The PP was formally launched on 1 March 2020, 2 weeks before the first case of COVID-19 was identified in the Western Cape (Figure 3). A strong sense of passion and purpose was quickly re-ignited within the PP crews when the project started (Crew A1, 15 February 2022; District manager, 14 March 2022) and this sustained them through the first 6 months of the COVID pandemic (Crew A1, 15 February 2022; District manager, 14 March 2022; SL, 17 April 2022). While the pandemic had a significant impact on the health system as a whole, ambulance crews on the frontline were at particular risk given the nature of their work. Yet the PP crews continued working at a time [where] nobody wanted to be on an ambulance (District manager, 14 March 2022), and when ambulance crews at other bases had downed tools due to personal protective equipment shortages and unsafe working conditions.

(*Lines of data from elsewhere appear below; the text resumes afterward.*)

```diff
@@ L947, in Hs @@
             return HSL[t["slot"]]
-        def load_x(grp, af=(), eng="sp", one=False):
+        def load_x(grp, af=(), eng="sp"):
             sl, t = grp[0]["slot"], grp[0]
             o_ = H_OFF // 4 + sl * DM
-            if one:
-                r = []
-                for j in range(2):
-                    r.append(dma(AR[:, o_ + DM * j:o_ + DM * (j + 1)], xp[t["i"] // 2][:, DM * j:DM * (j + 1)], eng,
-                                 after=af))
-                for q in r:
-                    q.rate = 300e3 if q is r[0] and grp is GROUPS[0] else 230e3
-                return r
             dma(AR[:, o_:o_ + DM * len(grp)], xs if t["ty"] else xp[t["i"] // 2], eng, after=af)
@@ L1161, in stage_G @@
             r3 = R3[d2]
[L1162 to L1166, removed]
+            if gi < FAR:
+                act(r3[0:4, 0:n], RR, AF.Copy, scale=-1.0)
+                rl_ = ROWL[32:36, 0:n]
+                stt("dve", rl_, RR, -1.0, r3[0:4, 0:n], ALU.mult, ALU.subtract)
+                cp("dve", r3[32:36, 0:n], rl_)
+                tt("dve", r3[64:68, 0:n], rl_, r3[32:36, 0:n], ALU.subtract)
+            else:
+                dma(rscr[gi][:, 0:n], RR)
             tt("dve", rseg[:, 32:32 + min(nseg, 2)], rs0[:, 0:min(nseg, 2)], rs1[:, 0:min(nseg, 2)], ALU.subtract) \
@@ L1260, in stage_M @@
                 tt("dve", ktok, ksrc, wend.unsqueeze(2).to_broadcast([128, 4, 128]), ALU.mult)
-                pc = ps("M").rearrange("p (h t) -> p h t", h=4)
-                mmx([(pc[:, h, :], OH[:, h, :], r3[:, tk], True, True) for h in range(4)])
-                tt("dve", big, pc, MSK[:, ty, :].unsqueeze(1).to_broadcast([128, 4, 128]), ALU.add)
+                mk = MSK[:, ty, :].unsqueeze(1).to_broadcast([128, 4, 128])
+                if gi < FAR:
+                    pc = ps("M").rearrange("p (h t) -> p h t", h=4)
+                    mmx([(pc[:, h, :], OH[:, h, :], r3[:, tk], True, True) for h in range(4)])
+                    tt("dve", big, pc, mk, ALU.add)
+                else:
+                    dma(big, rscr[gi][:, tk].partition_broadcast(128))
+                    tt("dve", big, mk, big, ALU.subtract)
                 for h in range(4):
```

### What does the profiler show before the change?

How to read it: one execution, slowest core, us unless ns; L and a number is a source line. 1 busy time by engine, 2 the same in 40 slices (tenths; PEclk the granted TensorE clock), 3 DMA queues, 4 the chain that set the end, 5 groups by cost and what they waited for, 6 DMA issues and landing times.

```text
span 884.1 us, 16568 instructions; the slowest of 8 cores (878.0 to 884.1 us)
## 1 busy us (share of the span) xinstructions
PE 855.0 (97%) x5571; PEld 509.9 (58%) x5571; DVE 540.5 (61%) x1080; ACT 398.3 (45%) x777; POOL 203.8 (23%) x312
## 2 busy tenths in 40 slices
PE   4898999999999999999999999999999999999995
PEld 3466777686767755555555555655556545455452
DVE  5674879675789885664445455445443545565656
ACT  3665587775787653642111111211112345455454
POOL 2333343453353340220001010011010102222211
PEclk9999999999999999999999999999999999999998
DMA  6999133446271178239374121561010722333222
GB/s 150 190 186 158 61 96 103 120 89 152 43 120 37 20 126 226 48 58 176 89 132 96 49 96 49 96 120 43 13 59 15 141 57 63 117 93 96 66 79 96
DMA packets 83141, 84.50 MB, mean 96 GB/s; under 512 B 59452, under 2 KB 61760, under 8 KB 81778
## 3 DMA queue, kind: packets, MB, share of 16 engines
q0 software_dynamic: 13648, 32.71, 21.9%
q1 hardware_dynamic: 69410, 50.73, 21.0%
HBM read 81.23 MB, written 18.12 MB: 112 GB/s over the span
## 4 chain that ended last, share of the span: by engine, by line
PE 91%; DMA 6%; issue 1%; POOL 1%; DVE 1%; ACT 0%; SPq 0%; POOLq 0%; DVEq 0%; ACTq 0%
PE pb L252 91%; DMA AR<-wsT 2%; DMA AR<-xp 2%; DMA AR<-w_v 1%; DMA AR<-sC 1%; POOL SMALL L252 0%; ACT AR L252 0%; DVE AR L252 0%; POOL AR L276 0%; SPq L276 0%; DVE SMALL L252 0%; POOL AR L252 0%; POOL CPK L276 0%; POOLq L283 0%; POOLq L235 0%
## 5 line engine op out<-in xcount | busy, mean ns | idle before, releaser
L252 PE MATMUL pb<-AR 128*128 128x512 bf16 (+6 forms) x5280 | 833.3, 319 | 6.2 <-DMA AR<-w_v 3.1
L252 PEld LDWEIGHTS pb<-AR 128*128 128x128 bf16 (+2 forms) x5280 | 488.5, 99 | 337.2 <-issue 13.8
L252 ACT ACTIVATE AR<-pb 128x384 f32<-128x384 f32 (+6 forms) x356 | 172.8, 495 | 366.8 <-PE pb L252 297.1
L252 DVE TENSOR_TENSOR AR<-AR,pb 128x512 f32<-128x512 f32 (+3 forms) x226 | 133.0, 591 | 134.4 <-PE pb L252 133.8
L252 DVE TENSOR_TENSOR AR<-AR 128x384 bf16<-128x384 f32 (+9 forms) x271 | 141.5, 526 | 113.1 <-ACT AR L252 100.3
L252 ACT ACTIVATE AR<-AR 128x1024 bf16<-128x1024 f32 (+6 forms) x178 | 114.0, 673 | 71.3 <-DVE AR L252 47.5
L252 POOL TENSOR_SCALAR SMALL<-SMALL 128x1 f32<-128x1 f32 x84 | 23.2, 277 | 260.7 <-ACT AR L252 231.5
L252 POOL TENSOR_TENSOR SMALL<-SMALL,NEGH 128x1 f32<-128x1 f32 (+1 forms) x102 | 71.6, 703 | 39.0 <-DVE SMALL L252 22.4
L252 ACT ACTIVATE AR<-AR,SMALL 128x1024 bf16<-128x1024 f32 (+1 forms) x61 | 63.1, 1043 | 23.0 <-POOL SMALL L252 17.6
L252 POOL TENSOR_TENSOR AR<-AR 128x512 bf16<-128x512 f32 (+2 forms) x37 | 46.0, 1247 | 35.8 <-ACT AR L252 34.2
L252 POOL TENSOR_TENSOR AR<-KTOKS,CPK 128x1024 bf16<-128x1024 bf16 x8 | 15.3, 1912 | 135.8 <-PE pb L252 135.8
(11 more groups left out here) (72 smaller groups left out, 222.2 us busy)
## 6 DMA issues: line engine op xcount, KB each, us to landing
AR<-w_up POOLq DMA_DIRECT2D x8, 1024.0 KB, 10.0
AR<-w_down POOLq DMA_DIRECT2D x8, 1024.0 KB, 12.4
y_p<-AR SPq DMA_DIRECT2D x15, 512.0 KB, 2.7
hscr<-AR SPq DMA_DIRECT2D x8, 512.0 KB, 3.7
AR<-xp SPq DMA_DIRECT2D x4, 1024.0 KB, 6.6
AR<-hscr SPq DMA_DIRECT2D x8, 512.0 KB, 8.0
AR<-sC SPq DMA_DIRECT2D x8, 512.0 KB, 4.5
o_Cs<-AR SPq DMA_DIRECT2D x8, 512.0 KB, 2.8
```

In October 2020, however, Crew A1 were held up at gunpoint in Philippi (Figure 3). The crew suffered significant trauma and could only return to work 1 year later (Crew A1, 15 February 2022; District manager, 14 March 2022). The assault had ripple effects across the PP crews, and EMS at large. We were all a bit bruised after that (District manager, 14 March 2022). A new crew was appointed, and the PP continued but it was not alive in the same way (Crew A1, 15 February 2022). EMS managers noted that when [the PP team leader] stepped back, they weren’t as united (SL, 17 April 2022) and it felt like there was a missing link (District manager, 14 March 2022).
Over the next 18 months, the project continued but some of the initial gains in the PP were difficult to sustain. The crews focused on strengthening relationships with SAPS, to secure police escorts more easily (Crew A1, 15 February 2022; Crew C, 23 March 2022). With no officially appointed team leader, the project’s relative autonomy within EMS was no longer protected. Over time, the PP reverted to the usual EMS routines, and it became little more than a dedicated crew for the Philippi area (Crew D, 15 February 2022; District manager, 14 March 2022). The initial goal of a community-based ambulance service was lost.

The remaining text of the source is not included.